**About this exercise:** Reproduce only the stretch of entries below that begins at the first line and ends at the line holding "# ... lines 133 to 155 left out".

**Records provided:**
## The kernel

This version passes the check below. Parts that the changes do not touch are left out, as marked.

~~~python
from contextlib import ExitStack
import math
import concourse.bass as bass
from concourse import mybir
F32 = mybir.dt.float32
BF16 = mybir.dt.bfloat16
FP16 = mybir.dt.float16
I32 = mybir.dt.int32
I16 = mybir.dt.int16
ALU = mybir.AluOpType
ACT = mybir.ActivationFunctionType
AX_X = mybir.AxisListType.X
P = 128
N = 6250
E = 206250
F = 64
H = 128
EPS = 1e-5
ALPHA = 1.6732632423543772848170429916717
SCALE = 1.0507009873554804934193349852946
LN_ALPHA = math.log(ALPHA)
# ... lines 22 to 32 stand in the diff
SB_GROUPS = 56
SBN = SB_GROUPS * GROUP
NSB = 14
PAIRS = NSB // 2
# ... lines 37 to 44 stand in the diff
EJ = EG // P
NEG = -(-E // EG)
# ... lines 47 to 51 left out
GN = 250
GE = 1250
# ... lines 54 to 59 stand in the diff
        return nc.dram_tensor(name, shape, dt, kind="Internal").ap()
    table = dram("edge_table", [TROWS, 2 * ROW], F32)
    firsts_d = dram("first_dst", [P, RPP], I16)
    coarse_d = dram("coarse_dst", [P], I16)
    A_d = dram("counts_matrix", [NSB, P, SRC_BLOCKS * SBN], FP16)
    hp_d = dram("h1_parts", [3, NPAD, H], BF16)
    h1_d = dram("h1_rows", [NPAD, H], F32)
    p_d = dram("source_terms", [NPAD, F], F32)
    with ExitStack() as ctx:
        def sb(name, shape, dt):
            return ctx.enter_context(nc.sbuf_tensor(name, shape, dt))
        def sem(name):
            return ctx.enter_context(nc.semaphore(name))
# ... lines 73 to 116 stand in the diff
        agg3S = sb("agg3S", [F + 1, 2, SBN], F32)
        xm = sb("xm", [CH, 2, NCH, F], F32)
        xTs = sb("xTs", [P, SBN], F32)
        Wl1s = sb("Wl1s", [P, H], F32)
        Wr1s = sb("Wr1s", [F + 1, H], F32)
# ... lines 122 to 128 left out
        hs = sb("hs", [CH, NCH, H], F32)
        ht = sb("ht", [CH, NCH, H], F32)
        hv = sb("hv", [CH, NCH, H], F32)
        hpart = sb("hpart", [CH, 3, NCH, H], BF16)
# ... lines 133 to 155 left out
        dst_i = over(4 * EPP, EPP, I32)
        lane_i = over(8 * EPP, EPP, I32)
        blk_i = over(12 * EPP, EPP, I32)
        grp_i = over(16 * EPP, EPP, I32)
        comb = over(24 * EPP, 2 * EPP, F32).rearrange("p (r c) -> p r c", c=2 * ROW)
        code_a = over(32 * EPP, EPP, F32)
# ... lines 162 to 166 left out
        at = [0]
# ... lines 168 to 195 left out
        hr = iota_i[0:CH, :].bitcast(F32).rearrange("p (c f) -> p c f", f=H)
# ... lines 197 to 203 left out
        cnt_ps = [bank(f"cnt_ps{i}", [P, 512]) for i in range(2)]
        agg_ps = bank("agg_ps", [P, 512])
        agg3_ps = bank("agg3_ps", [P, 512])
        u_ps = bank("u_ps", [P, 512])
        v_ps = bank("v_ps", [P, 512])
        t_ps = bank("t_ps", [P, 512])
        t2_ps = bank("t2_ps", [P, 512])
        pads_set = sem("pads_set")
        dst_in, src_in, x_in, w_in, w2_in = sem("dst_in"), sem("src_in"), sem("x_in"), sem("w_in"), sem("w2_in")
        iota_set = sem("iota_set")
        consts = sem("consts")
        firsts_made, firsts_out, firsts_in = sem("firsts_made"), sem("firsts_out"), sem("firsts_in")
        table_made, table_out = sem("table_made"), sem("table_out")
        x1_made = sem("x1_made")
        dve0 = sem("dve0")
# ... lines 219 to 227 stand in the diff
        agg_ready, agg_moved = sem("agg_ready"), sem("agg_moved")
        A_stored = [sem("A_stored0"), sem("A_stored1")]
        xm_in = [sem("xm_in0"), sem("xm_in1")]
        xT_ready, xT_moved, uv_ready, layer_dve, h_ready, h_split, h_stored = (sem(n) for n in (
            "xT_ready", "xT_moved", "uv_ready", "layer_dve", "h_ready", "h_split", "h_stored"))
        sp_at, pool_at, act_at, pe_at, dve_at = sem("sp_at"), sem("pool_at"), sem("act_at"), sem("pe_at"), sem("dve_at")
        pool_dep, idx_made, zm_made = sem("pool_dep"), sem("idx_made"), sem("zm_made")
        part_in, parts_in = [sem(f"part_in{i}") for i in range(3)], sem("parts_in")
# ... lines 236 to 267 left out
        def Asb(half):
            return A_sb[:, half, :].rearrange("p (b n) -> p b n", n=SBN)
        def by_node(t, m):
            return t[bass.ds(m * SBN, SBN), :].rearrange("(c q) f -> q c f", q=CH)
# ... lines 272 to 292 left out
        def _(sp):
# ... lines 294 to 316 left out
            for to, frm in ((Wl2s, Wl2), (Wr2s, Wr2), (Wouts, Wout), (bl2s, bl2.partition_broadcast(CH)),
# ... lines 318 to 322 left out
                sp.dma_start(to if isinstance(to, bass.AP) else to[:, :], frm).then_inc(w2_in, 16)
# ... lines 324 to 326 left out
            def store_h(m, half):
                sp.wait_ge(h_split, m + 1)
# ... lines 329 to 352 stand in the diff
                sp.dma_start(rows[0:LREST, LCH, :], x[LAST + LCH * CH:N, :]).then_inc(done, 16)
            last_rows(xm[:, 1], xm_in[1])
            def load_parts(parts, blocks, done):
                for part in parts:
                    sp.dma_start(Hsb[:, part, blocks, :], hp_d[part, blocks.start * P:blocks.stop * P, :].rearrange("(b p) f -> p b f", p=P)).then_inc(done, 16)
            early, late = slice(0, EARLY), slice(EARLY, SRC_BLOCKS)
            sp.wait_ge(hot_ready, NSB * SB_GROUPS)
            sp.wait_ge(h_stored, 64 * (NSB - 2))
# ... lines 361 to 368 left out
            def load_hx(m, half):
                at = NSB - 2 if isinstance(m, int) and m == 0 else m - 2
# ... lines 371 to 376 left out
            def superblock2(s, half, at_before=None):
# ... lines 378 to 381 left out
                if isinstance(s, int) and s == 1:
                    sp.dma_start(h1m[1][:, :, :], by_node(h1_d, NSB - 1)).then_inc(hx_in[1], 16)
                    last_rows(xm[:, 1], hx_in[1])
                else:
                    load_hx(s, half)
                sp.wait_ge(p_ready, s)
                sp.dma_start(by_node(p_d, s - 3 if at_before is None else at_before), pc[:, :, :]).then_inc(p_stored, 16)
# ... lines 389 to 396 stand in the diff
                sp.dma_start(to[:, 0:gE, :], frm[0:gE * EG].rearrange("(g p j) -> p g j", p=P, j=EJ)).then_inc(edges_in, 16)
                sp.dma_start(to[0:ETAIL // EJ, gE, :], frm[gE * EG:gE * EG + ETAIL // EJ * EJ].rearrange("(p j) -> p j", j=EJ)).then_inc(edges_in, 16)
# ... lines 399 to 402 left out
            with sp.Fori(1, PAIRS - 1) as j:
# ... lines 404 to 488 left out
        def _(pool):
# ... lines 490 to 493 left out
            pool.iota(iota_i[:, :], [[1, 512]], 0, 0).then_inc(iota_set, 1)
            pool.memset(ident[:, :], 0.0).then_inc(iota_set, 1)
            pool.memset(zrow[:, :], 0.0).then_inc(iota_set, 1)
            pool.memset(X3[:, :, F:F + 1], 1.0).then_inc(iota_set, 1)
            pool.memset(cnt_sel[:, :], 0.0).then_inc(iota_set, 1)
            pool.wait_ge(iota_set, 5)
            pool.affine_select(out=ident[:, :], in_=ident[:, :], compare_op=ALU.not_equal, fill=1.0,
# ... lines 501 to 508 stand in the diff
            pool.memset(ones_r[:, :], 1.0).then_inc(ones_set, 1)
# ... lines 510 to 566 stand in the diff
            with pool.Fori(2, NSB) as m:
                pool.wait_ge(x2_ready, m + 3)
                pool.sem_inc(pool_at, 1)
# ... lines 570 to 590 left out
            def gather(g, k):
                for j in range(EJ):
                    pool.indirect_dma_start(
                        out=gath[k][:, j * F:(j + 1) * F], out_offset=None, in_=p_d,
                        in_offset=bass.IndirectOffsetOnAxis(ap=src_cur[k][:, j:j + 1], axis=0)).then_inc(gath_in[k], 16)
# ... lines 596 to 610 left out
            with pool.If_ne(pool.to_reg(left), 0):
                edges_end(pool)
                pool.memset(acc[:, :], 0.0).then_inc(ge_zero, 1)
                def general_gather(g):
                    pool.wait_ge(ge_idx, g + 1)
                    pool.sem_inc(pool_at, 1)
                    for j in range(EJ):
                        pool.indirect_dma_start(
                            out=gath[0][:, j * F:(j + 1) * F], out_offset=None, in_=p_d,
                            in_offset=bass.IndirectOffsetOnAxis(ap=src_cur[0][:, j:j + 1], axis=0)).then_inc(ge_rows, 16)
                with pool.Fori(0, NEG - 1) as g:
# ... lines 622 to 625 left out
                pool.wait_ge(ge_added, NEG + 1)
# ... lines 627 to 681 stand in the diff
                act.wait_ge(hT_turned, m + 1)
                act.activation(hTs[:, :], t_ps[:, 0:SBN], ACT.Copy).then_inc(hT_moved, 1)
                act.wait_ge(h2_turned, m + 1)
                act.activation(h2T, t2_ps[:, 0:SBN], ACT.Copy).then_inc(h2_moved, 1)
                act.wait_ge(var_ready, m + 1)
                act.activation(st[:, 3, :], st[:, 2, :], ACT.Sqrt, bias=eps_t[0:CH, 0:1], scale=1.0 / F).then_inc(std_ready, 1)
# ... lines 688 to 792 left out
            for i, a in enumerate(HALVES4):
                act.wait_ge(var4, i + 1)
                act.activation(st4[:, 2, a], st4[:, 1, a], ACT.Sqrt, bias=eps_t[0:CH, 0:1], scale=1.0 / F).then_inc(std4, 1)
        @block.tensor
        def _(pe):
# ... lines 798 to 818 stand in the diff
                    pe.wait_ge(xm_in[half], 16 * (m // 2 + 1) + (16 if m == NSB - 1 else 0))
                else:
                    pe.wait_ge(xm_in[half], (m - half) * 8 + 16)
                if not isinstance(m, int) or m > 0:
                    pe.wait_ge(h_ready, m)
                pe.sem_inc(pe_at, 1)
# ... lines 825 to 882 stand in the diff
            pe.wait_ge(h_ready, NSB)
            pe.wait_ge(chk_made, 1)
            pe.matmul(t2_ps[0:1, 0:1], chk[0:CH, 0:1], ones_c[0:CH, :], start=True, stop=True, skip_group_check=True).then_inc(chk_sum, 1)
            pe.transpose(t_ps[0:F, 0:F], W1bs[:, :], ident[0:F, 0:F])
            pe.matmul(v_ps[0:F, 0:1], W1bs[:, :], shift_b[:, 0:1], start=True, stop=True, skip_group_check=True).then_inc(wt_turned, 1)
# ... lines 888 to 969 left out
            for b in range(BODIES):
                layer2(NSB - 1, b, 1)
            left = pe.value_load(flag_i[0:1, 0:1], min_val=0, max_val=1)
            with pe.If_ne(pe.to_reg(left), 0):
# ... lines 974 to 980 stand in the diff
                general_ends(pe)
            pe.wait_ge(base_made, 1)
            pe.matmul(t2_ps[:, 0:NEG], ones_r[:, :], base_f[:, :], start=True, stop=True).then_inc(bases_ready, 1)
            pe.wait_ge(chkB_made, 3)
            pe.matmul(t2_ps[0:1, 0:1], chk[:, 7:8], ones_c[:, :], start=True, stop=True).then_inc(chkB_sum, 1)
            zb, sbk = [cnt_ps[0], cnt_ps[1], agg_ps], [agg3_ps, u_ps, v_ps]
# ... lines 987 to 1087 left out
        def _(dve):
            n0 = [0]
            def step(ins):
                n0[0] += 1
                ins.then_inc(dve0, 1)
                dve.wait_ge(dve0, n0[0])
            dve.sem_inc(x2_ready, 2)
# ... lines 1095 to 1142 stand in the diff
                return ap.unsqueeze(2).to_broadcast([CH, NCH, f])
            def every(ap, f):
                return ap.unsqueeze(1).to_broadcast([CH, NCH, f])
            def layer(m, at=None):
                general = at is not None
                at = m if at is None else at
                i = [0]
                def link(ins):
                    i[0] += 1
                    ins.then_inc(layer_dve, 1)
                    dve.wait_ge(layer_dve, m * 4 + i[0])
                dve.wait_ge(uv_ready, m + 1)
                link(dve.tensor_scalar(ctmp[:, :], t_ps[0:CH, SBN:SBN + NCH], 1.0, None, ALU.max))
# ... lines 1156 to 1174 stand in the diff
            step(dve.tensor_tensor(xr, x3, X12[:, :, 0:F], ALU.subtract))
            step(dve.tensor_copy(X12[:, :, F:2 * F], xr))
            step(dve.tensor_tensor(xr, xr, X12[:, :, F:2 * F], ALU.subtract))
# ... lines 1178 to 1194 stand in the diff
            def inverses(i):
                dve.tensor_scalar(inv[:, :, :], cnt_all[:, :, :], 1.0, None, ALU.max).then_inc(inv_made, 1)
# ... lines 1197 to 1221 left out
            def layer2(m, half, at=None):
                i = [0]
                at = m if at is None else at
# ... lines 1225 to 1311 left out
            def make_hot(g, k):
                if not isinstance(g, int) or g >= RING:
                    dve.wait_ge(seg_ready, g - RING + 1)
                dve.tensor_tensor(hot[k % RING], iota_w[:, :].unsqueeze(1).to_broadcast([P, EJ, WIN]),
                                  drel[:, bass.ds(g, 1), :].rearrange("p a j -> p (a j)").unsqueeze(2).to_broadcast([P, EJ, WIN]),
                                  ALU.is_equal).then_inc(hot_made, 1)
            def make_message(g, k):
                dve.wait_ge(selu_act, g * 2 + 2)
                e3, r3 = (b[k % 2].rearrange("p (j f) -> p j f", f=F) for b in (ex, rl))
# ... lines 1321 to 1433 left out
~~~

**Response area:**
## The kernel

This version passes the check below. Parts that the changes do not touch are left out, as marked.

~~~python
from contextlib import ExitStack
import math
import concourse.bass as bass
from concourse import mybir
F32 = mybir.dt.float32
BF16 = mybir.dt.bfloat16
FP16 = mybir.dt.float16
I32 = mybir.dt.int32
I16 = mybir.dt.int16
ALU = mybir.AluOpType
ACT = mybir.ActivationFunctionType
AX_X = mybir.AxisListType.X
P = 128
N = 6250
E = 206250
F = 64
H = 128
EPS = 1e-5
ALPHA = 1.6732632423543772848170429916717
SCALE = 1.0507009873554804934193349852946
LN_ALPHA = math.log(ALPHA)
# ... lines 22 to 32 stand in the diff
SB_GROUPS = 56
SBN = SB_GROUPS * GROUP
NSB = 14
PAIRS = NSB // 2
# ... lines 37 to 44 stand in the diff
EJ = EG // P
NEG = -(-E // EG)
# ... lines 47 to 51 left out
GN = 250
GE = 1250
# ... lines 54 to 59 stand in the diff
        return nc.dram_tensor(name, shape, dt, kind="Internal").ap()
    table = dram("edge_table", [TROWS, 2 * ROW], F32)
    firsts_d = dram("first_dst", [P, RPP], I16)
    coarse_d = dram("coarse_dst", [P], I16)
    A_d = dram("counts_matrix", [NSB, P, SRC_BLOCKS * SBN], FP16)
    hp_d = dram("h1_parts", [3, NPAD, H], BF16)
    h1_d = dram("h1_rows", [NPAD, H], F32)
    p_d = dram("source_terms", [NPAD, F], F32)
    with ExitStack() as ctx:
        def sb(name, shape, dt):
            return ctx.enter_context(nc.sbuf_tensor(name, shape, dt))
        def sem(name):
            return ctx.enter_context(nc.semaphore(name))
# ... lines 73 to 116 stand in the diff
        agg3S = sb("agg3S", [F + 1, 2, SBN], F32)
        xm = sb("xm", [CH, 2, NCH, F], F32)
        xTs = sb("xTs", [P, SBN], F32)
        Wl1s = sb("Wl1s", [P, H], F32)
        Wr1s = sb("Wr1s", [F + 1, H], F32)
# ... lines 122 to 128 left out
        hs = sb("hs", [CH, NCH, H], F32)
        ht = sb("ht", [CH, NCH, H], F32)
        hv = sb("hv", [CH, NCH, H], F32)
        hpart = sb("hpart", [CH, 3, NCH, H], BF16)
# ... lines 133 to 155 left out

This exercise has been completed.